◆ **Work required**
Filter the listing below down to the lines holding the word "told", and copy those lines.

━━━━━ Input material ━━━━━

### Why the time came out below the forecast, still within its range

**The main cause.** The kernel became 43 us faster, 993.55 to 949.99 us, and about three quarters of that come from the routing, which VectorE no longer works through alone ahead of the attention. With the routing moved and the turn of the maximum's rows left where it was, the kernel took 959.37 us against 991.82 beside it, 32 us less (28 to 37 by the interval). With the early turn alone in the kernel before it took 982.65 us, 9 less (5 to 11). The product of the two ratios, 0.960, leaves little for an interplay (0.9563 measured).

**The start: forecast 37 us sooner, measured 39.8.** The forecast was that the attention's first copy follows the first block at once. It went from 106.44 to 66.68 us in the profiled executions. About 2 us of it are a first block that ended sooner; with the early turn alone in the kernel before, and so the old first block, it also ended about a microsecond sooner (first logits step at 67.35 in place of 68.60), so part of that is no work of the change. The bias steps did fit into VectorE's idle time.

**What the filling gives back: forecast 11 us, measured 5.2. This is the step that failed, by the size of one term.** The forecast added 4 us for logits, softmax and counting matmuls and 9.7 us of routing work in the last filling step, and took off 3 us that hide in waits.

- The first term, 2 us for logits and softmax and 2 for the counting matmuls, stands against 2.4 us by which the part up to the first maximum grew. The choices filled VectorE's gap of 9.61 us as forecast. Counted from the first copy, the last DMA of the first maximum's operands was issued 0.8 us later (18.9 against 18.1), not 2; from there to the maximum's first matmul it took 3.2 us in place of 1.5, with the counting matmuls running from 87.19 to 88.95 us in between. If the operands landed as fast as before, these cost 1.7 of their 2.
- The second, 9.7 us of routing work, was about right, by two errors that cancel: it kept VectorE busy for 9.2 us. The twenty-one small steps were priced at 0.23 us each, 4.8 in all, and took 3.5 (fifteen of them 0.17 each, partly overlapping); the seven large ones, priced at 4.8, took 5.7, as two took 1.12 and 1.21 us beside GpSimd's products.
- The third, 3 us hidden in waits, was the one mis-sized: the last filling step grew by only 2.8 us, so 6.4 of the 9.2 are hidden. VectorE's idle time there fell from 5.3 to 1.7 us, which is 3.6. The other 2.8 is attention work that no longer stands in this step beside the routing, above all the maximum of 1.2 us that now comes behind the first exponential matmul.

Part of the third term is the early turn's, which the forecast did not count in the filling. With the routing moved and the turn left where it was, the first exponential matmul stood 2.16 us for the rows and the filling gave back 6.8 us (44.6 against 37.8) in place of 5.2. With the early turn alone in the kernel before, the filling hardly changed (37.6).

━━━━━
━━━━━ Input material ━━━━━

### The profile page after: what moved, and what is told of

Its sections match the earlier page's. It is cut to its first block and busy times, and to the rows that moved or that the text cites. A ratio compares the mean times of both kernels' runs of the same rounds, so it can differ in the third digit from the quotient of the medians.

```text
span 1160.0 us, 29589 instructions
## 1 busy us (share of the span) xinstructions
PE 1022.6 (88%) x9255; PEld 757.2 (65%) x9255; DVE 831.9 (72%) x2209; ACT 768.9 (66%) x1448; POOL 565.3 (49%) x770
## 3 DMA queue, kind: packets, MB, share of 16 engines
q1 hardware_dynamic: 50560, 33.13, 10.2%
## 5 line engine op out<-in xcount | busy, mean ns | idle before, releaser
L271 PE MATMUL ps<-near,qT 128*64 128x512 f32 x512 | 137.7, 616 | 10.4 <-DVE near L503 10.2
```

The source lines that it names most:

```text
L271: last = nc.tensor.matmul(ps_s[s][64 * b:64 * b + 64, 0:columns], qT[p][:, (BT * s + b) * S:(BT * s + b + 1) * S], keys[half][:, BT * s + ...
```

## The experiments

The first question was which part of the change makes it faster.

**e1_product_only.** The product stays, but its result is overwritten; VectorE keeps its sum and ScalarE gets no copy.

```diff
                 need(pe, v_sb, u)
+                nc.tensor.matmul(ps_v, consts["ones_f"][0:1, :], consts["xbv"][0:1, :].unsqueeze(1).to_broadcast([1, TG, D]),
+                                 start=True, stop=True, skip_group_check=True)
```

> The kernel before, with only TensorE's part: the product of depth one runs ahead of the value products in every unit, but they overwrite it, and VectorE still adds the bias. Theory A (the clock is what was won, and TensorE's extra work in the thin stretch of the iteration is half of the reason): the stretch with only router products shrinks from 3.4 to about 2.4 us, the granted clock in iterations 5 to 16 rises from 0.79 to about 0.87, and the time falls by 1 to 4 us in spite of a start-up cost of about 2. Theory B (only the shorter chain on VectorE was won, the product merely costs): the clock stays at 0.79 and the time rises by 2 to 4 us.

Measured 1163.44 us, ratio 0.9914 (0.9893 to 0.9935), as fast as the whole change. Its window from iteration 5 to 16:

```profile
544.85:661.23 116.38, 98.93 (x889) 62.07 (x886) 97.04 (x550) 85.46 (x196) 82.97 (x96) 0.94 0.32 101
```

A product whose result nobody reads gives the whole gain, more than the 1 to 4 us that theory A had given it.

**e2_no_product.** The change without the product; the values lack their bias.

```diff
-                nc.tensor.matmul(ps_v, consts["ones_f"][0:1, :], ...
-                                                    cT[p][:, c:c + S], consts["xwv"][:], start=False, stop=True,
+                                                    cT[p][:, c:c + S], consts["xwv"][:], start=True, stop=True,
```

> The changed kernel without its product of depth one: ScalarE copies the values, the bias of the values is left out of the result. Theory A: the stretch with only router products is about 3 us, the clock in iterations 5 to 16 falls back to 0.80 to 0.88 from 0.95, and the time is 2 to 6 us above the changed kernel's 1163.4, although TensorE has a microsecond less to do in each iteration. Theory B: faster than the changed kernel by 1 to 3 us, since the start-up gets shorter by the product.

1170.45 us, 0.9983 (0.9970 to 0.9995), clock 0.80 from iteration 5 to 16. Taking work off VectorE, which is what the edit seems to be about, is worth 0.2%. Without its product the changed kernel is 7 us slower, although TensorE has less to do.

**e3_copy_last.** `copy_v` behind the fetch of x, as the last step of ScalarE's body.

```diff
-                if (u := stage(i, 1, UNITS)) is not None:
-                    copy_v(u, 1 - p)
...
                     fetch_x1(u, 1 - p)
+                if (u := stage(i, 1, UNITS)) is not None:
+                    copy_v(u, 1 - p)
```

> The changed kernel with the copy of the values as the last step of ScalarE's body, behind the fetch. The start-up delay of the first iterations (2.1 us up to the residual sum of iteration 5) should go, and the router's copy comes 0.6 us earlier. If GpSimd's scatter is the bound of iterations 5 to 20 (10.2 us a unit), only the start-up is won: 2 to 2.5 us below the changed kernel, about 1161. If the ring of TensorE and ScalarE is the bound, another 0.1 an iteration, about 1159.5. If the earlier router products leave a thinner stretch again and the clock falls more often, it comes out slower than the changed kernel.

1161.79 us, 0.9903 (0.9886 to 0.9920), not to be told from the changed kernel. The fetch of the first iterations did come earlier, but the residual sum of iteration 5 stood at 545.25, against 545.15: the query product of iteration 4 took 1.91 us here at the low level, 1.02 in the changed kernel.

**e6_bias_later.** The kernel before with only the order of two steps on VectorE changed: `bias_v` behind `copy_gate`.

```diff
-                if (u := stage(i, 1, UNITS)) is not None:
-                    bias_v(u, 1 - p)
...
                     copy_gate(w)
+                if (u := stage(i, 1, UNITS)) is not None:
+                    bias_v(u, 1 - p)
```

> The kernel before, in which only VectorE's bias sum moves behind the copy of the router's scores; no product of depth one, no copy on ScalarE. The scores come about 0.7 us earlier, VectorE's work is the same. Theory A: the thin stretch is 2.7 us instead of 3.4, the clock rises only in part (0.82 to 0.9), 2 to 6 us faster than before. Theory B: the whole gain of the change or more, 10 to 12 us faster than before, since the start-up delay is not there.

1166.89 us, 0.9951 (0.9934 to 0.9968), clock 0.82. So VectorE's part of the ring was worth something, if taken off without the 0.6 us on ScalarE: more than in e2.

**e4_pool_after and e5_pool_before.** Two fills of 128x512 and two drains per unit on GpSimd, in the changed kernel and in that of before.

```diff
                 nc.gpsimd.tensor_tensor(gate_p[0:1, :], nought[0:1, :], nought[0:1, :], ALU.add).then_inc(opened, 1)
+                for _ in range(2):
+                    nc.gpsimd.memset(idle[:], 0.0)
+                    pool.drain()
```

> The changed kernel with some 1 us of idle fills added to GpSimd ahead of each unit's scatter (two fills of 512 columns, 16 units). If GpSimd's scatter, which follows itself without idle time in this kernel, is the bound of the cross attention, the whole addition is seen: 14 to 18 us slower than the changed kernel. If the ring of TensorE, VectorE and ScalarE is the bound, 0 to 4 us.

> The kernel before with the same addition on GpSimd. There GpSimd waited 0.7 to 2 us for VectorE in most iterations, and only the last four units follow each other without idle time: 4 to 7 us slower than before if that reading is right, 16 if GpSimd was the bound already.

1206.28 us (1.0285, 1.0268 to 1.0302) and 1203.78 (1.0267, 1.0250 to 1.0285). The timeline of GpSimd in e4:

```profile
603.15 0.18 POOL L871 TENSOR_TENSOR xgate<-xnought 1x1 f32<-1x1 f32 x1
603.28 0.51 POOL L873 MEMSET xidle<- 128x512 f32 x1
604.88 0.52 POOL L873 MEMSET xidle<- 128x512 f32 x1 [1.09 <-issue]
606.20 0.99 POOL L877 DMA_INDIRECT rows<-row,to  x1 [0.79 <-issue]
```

━━━━━

◆ **Completed exercise**
### The profile page after: what moved, and what is told of
1161.79 us, 0.9903 (0.9886 to 0.9920), not to be told from the changed kernel. The fetch of the first iterations did come earlier, but the residual sum of iteration 5 stood at 545.25, against 545.15: the query product of iteration 4 took 1.91 us here at the low level, 1.02 in the changed kernel.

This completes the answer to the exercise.